I need to quit analyzing this admissions stuff. This is why I now have a B in Spanish IV this quarter. Si Senor!

“By my calc, I believe the acceptance rate in the Regular Decision pool would be about 14.4% (i.e., 2,142 / 14,865). Better than Powerball, and still better than most other Top-20 peer institutions, but still low.”

2022 overall admit rate was 17.6%; 2022 REA admit rate was 24.8%. So RD admit rate last cycle was probably about 14-15%?

Since 2023 REA admit rate was down 4 points, you’d think the RD rate will also go down a few points too? So Lotto rather than Powerball?

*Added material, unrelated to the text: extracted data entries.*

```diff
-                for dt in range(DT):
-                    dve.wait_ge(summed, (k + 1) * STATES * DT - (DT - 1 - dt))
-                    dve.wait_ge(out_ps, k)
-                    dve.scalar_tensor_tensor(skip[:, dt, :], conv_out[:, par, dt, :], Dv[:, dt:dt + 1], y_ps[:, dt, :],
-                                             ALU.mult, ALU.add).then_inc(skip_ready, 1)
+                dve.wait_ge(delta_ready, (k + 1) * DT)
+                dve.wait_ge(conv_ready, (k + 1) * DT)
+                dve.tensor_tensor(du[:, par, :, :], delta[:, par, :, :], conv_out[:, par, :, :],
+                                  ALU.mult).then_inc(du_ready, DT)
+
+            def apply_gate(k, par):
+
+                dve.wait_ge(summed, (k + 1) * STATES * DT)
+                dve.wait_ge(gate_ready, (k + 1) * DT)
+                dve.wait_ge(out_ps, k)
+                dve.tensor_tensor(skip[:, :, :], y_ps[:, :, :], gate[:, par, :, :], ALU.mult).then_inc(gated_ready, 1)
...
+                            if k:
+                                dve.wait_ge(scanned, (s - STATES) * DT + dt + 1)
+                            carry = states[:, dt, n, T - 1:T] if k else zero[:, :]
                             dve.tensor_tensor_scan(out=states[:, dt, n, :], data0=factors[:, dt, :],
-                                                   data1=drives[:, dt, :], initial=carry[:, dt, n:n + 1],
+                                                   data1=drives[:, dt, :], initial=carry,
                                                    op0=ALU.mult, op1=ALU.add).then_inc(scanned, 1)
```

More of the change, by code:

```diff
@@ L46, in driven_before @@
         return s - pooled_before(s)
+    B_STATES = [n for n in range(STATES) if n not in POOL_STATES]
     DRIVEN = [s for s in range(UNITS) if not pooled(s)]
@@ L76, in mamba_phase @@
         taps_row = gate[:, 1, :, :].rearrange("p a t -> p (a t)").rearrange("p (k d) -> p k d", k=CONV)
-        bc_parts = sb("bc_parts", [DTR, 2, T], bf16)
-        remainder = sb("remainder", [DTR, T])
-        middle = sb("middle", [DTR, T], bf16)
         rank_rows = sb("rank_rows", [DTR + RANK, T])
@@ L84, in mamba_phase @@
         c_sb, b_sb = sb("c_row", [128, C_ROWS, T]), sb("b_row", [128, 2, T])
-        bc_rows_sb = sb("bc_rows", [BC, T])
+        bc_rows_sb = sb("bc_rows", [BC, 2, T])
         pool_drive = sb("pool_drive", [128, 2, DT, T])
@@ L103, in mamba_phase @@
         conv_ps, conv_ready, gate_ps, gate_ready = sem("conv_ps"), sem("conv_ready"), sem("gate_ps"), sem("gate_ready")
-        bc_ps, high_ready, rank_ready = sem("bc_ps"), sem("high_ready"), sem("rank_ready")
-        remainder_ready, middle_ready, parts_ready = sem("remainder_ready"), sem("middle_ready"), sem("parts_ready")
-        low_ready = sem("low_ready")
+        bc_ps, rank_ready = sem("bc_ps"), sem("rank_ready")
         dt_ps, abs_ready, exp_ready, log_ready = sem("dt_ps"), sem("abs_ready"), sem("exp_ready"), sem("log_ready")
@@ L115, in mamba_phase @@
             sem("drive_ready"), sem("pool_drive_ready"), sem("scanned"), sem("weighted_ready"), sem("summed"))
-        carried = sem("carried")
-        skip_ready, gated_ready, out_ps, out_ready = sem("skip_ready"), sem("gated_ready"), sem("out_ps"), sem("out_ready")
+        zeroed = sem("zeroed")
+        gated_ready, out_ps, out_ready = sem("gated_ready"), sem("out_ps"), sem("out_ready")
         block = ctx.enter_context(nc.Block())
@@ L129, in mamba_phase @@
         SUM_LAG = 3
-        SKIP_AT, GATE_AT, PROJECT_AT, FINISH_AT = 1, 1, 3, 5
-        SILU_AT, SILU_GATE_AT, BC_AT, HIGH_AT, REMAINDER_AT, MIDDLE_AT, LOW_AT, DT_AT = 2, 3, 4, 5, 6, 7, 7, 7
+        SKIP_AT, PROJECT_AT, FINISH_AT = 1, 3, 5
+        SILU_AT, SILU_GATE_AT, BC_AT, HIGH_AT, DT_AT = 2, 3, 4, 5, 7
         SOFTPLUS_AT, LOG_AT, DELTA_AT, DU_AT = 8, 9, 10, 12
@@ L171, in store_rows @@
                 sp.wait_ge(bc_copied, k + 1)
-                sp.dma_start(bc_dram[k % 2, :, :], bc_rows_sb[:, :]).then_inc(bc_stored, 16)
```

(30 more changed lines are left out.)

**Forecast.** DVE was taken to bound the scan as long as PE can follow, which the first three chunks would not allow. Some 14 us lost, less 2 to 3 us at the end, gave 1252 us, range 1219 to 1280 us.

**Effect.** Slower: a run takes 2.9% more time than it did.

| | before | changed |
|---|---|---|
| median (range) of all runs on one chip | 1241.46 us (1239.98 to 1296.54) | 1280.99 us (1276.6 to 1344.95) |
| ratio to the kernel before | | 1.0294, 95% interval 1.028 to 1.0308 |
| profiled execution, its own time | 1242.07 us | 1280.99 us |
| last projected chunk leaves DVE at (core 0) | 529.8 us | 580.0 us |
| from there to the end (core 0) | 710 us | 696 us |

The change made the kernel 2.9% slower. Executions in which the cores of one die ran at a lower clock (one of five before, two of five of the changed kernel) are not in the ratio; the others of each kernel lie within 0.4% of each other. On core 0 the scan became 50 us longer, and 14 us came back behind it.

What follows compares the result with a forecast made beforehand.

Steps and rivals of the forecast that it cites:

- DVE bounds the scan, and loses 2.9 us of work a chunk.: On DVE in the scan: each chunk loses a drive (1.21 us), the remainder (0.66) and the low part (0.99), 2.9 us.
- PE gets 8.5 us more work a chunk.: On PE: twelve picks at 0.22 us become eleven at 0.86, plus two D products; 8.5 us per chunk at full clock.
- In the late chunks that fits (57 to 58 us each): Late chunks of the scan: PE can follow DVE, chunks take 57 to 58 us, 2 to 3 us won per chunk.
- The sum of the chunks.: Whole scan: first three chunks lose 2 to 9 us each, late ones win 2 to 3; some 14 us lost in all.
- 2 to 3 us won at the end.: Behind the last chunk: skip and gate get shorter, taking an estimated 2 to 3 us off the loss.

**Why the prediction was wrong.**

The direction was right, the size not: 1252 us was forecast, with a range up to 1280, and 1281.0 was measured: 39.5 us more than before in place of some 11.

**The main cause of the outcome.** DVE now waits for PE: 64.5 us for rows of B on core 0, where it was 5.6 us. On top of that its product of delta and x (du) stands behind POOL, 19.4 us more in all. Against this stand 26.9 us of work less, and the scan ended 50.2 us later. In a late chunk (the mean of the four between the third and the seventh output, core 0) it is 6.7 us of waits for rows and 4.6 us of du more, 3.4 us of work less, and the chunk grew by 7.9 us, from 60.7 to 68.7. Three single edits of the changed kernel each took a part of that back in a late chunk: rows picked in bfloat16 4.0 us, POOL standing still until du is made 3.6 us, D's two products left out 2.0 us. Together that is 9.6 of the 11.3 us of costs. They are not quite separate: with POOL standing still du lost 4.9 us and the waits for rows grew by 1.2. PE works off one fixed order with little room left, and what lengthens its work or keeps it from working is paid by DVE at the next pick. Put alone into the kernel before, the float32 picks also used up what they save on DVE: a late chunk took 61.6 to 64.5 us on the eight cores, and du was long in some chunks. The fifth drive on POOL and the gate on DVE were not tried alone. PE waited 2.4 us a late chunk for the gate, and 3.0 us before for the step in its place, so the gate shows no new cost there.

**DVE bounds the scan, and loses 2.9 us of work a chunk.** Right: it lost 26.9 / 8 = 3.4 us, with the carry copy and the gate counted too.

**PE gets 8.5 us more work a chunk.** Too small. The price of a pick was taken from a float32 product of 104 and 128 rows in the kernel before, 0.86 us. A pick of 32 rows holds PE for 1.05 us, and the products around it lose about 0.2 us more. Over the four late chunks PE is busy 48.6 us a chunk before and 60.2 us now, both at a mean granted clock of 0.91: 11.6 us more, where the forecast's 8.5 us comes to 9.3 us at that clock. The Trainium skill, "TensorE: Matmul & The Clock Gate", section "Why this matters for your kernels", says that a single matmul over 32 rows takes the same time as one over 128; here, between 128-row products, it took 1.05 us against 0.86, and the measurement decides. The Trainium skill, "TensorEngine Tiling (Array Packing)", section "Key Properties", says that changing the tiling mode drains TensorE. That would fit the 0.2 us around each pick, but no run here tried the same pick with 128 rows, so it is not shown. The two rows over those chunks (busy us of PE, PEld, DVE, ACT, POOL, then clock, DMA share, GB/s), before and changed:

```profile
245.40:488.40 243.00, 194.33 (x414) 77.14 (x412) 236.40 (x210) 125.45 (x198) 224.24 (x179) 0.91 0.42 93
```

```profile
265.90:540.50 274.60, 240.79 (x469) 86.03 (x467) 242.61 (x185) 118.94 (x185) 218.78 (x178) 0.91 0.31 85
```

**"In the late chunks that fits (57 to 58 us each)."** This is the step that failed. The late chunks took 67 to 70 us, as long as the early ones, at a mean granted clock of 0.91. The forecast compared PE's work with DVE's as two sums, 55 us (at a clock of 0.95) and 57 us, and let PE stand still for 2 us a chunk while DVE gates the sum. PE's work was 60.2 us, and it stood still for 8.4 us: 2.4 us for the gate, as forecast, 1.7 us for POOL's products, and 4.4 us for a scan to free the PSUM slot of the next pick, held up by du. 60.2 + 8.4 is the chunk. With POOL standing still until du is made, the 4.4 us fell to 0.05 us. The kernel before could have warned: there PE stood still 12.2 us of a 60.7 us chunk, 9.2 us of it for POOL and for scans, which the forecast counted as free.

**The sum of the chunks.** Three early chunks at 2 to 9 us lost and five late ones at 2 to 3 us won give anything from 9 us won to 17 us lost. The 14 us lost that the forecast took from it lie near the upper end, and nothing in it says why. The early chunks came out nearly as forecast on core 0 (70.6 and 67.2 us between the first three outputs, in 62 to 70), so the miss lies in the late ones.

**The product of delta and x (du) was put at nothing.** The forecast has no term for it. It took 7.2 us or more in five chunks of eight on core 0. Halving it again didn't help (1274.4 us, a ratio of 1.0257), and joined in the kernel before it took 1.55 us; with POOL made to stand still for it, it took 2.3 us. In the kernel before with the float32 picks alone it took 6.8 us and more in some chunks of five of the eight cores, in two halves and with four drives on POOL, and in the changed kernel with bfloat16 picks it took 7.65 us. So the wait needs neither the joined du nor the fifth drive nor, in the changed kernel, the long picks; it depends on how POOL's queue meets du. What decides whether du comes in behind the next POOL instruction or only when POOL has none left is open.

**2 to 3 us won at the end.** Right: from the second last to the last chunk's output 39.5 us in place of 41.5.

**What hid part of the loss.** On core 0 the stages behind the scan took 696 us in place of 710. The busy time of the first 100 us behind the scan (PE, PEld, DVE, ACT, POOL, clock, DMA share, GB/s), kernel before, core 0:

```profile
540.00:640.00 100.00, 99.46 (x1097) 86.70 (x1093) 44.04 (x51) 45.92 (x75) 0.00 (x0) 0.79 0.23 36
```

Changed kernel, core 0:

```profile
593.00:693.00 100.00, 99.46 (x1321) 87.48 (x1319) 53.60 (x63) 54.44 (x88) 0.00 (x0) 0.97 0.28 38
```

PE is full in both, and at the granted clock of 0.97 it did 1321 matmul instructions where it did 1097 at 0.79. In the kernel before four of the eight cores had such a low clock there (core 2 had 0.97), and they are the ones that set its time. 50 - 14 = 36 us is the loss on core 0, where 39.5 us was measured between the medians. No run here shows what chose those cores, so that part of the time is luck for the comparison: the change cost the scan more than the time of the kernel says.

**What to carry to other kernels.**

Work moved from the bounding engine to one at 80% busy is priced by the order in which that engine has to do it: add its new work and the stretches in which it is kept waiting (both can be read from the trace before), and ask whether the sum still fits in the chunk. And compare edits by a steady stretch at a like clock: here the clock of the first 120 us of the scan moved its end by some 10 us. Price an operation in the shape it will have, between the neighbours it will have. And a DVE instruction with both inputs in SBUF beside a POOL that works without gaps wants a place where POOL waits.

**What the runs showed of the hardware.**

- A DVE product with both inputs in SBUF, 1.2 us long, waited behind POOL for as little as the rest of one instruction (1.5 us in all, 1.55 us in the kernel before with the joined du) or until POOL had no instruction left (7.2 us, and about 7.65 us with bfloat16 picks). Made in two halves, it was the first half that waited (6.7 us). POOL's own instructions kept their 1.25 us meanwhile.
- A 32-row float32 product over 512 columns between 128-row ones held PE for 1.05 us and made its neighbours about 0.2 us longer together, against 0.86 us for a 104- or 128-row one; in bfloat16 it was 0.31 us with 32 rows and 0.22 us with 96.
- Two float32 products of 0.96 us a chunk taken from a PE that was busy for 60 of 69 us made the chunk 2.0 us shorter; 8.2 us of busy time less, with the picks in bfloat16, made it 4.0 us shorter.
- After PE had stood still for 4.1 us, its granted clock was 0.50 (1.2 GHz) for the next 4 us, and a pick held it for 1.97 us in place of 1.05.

Notre Dame in particular, and the top catholic schools in general, have far lower total applicant numbers than equivalent academic institutions. This leads to acceptance rates that seem relatively “high” compared to non-Catholic peer schools - though it does not necessarily suggest that it is any easier for any one applicant to gain admission from a qualifications standpoint as the quality of the applicant pool is pretty comparable to peer schools. Don Bishop speaks a lot about how quality of the ND applicant pool is increasing at a higher rate than the overall growth in applications, as ND is increasingly seen and valued for its academics. Having a son in the class of 2022 who graduated from a very competitive private high school (in California) that sends the overwhelming majority of its students to top 25 schools nationally, you would be surprised (or maybe not) how ND is routinely dismissed from consideration - due to its strong Catholic heritage, perception of ND as primarily a “sports” school, and a complete lack of understanding of the quality and breadth of ND’s academics. This is before even addressing the community aspect of ND, which is hard to fully believe unless you visit the school. So you have a lot of kids applying a host of ivies and many of ND’s peer schools who never even give ND a thought. On the other hand, you have a strong core of ND applicants who demonstrate enlightened self selection in seeking to apply to ND, for whom ND truly is their first choice (while having student qualifications that could gain admission to ivies and ND peer schools). This results in the exception yields that ND achieves each year, particularly among schools who don’t have a binding ED option.

ND is truly a unique school. But for all of the points noted above (most particularly, the size of the total application pool), it will be a while before ND sees single digit acceptance rates - despite sky high yields that hold back the number of accepted students. And that is just fine with me. As has been famously said by Lou Holtz, “for those who know ND, no explanation is necessary. For those who don’,t no explanation will suffice”. So true.

Morning CC friends!!! Merry Christmas and Happy New Year. Many blessings to all of you.

The number of acceptances caught my attention. My DS is Class of '22 and applied RD. There will be a huge applicant pool for less than 1000 seats. Last year total admits was 3608. So, roughly 1100 slots left! Yikes!

Does anyone know where ND Gateway students fall? They were not rejected or deferred and are told to consider themselves as ND Class of 2023. Just curious…I know we have some smart and very knowledgeable ND parents, future and past students on here!! Happy New Year everyone!!!

“The number of acceptances caught my attention. My DS is Class of '22 and applied RD. There will be a huge applicant pool for less than 1000 seats. Last year total admits was 3608. So, roughly 1100 slots left! Yikes!”

3600 total admits less 1500 REA admits would leave about 2100 admit slots for the RD round.